The Rhizome file distribution system worked well during the conference, despite the Wi-Fi congestion. Most MeshMS text messages, most shared photos, and all Auto Upgrade APK updates reached all phones eventually.

Voice calls between phones in Ad Hoc mode worked, although audio quality was dreadful.

However, Wi-Fi congestion prevented any Voice over Mesh Protocol (VoMP) calls to conventional telephone numbers during sessions, because the Dell PC server could not be reliably contacted (although it appeared in the Peer List, so it was responding to DNA requests).

A few VoMP calls were successfully made from the dormitory room when the “Brian” Wi-Fi router was set up connected to the Dell PC server, although audio quality was poor, echo was a problem, and delay tended to build up.

Conclusion: Mesh Datagram Protocol (MDP) clearly did not cope well in a congested environment, since most VoMP messages were lost.
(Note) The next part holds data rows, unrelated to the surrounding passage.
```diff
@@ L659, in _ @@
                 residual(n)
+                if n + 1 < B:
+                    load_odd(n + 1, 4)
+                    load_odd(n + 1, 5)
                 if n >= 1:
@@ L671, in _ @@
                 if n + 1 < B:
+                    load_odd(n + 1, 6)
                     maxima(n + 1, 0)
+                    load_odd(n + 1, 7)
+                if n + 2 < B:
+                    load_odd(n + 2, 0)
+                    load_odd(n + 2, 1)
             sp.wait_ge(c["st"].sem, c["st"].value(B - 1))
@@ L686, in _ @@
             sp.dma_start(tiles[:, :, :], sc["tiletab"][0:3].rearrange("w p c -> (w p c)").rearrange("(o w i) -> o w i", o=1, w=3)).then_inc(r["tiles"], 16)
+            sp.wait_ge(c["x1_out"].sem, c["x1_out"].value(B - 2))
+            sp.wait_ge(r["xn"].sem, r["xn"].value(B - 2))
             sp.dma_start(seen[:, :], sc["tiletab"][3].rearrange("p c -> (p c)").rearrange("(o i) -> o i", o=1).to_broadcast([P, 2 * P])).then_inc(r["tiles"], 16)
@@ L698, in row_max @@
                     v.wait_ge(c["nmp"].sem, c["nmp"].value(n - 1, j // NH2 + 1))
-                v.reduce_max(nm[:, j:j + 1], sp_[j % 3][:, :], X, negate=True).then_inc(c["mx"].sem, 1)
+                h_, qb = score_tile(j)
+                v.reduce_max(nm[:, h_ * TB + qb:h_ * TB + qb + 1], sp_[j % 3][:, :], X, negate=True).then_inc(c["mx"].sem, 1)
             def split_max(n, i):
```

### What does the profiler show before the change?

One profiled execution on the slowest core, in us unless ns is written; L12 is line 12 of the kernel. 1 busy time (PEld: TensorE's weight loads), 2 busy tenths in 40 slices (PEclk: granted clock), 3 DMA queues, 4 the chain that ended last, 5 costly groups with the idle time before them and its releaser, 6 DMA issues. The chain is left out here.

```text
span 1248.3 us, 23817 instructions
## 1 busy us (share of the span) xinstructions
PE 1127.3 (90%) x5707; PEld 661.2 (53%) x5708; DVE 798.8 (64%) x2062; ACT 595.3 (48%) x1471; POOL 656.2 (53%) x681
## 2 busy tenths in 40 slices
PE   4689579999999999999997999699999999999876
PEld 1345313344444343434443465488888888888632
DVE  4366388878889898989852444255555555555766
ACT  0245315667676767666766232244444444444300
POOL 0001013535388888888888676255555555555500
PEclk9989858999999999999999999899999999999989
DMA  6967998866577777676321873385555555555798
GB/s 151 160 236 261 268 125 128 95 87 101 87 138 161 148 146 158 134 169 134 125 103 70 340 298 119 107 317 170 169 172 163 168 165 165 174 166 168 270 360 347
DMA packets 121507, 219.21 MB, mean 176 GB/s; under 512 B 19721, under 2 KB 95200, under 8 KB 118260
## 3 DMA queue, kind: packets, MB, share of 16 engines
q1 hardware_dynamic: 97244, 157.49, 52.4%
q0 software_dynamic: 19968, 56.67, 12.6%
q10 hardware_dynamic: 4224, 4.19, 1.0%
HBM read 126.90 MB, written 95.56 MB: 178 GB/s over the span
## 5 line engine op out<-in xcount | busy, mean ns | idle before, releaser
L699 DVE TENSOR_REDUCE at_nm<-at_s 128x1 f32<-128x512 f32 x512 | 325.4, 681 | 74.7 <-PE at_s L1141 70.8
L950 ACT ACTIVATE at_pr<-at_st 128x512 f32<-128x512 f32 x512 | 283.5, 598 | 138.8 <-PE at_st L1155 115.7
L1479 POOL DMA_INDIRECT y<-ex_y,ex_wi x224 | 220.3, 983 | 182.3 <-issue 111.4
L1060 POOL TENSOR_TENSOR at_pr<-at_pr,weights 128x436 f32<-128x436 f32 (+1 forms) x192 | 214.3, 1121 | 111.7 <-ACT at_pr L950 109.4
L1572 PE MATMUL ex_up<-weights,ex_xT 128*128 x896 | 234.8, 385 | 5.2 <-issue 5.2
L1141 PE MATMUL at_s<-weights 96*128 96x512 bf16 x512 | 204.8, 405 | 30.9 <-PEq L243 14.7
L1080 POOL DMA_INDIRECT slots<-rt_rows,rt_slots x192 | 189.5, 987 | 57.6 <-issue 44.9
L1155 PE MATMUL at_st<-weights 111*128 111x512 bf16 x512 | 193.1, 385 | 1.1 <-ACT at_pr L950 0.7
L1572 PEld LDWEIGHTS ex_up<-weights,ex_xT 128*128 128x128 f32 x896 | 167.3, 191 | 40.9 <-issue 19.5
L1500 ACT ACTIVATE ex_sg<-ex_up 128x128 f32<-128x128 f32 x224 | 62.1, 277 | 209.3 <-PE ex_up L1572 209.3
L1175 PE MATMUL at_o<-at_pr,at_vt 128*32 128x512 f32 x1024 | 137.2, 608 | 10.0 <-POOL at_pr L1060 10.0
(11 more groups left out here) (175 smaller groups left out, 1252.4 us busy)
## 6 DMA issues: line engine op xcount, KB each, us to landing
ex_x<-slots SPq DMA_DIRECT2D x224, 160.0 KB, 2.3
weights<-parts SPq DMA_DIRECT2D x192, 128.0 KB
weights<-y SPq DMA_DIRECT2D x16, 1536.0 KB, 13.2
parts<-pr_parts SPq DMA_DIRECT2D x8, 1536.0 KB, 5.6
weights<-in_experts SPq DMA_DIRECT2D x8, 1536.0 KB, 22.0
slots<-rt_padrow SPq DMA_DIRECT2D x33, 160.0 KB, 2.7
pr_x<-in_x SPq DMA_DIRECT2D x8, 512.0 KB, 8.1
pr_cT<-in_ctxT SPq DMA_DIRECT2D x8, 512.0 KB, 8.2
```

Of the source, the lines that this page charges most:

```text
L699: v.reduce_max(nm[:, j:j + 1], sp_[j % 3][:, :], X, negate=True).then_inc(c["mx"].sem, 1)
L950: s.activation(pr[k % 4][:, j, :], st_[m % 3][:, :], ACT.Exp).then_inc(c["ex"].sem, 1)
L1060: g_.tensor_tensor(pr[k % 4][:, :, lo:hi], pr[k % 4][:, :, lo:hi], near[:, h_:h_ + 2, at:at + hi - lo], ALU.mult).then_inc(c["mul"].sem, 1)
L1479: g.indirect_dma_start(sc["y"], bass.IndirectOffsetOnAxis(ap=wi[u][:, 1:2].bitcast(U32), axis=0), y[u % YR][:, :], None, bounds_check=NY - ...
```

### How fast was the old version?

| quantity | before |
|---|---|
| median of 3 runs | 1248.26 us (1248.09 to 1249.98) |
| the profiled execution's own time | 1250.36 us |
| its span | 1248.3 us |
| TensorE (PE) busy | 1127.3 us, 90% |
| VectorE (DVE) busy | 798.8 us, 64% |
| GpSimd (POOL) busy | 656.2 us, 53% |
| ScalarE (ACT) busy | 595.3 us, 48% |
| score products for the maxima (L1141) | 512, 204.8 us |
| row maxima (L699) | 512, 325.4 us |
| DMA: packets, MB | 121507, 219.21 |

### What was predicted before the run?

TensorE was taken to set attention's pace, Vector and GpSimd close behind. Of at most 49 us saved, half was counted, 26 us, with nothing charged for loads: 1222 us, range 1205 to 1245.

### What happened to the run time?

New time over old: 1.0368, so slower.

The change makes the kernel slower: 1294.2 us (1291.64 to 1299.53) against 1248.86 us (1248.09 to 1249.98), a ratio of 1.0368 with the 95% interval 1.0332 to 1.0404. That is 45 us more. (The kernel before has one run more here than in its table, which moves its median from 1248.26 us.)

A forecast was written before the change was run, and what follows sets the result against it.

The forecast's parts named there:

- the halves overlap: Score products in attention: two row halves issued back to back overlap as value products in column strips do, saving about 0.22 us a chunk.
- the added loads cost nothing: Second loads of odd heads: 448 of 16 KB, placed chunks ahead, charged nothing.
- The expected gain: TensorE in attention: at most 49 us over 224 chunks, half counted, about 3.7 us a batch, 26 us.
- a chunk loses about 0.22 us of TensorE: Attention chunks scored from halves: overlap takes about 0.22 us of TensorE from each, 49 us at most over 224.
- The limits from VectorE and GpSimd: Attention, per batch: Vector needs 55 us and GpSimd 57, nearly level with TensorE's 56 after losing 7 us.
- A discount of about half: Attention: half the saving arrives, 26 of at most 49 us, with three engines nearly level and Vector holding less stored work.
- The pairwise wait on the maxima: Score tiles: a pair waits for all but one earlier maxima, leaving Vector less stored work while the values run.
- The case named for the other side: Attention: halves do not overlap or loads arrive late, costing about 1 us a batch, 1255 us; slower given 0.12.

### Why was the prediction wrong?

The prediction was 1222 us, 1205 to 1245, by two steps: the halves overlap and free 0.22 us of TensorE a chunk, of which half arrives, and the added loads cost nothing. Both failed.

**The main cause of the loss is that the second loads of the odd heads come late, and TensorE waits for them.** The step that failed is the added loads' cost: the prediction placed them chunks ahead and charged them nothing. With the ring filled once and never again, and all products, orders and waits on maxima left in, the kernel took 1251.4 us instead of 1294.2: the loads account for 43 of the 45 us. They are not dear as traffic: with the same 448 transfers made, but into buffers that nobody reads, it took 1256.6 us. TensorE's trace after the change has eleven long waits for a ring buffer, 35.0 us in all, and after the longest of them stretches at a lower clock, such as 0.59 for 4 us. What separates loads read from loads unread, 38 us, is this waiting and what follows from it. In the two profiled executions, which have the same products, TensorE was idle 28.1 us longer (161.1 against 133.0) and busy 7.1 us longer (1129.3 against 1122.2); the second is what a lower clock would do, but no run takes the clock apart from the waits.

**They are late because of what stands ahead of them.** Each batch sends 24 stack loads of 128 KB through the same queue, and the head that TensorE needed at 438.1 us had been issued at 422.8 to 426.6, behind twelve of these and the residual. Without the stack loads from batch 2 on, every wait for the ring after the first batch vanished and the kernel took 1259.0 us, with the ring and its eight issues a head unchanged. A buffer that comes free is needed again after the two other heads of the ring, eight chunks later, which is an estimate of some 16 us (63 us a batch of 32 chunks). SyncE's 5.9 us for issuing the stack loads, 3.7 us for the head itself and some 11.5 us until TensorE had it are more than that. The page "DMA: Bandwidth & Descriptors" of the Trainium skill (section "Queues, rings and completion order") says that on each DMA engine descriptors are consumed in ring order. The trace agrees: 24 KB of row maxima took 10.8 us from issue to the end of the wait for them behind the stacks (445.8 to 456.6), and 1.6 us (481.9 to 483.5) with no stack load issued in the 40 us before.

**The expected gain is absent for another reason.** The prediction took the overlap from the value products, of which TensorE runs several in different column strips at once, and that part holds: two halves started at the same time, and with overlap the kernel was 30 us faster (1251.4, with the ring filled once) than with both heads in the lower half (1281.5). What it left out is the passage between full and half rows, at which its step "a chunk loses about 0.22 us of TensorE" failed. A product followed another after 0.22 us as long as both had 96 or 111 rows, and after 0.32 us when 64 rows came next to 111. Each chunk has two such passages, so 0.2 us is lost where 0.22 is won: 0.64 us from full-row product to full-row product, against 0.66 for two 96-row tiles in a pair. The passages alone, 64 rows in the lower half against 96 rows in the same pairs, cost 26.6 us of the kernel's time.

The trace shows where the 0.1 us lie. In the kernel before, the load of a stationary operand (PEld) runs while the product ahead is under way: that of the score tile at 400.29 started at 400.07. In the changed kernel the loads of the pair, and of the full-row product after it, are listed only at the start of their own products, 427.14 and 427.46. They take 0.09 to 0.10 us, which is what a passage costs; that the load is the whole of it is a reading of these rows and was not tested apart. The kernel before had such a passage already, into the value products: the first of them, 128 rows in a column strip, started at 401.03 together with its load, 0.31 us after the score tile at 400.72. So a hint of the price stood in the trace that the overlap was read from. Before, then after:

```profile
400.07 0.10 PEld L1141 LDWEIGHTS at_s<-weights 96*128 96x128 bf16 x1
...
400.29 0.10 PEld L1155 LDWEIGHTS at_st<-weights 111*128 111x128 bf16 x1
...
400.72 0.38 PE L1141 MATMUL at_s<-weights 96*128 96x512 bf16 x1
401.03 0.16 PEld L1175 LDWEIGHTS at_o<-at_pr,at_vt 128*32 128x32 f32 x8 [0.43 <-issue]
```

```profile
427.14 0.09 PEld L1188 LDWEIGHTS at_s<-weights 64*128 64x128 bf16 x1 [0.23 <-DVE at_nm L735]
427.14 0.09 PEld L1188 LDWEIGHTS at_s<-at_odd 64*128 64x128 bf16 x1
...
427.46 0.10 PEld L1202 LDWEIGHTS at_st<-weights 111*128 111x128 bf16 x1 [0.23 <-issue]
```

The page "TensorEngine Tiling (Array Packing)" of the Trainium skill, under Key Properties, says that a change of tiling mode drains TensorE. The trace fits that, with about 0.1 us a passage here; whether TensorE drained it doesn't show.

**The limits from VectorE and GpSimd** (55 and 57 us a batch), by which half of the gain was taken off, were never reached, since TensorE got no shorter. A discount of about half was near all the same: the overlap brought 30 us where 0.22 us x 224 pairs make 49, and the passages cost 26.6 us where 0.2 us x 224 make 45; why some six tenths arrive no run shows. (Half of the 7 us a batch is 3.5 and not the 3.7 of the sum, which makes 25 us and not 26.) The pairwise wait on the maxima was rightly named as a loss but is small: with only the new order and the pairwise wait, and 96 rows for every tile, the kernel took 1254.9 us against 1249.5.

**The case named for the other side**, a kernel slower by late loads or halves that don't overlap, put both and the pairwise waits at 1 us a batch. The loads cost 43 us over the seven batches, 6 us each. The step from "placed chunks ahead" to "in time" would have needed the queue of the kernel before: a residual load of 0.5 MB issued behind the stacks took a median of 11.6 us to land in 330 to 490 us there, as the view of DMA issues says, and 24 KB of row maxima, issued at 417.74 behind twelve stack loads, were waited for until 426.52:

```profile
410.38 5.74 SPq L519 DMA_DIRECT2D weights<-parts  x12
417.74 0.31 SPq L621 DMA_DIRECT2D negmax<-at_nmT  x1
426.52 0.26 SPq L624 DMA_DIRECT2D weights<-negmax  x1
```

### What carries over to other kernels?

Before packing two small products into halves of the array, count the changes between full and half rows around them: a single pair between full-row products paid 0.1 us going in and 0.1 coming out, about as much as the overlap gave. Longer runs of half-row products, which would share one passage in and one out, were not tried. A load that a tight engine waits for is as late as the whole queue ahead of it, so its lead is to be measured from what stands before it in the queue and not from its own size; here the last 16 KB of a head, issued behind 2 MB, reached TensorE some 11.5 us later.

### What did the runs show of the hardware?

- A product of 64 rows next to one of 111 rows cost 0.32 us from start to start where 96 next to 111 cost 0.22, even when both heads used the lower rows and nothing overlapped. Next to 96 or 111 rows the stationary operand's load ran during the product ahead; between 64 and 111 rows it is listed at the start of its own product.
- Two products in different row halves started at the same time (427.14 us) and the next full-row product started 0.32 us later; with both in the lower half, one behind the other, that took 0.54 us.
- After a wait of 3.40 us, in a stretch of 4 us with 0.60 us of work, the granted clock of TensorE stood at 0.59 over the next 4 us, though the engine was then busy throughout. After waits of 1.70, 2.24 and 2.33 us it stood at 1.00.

Adding per-hop retransmissions to Mesh Datagram Protocol (MDP) would significantly improve this situation.

Conclusion: Voice over Mesh Protocol (VoMP) used a very inefficient audio codec (µ-Law or A-Law, 8kHz sample rate, 8 bit resolution) which generates 160 bytes per 20 ms packet, or 8kB per second. Changing to use CODEC2 would dramatically reduce the data rate over the air per call.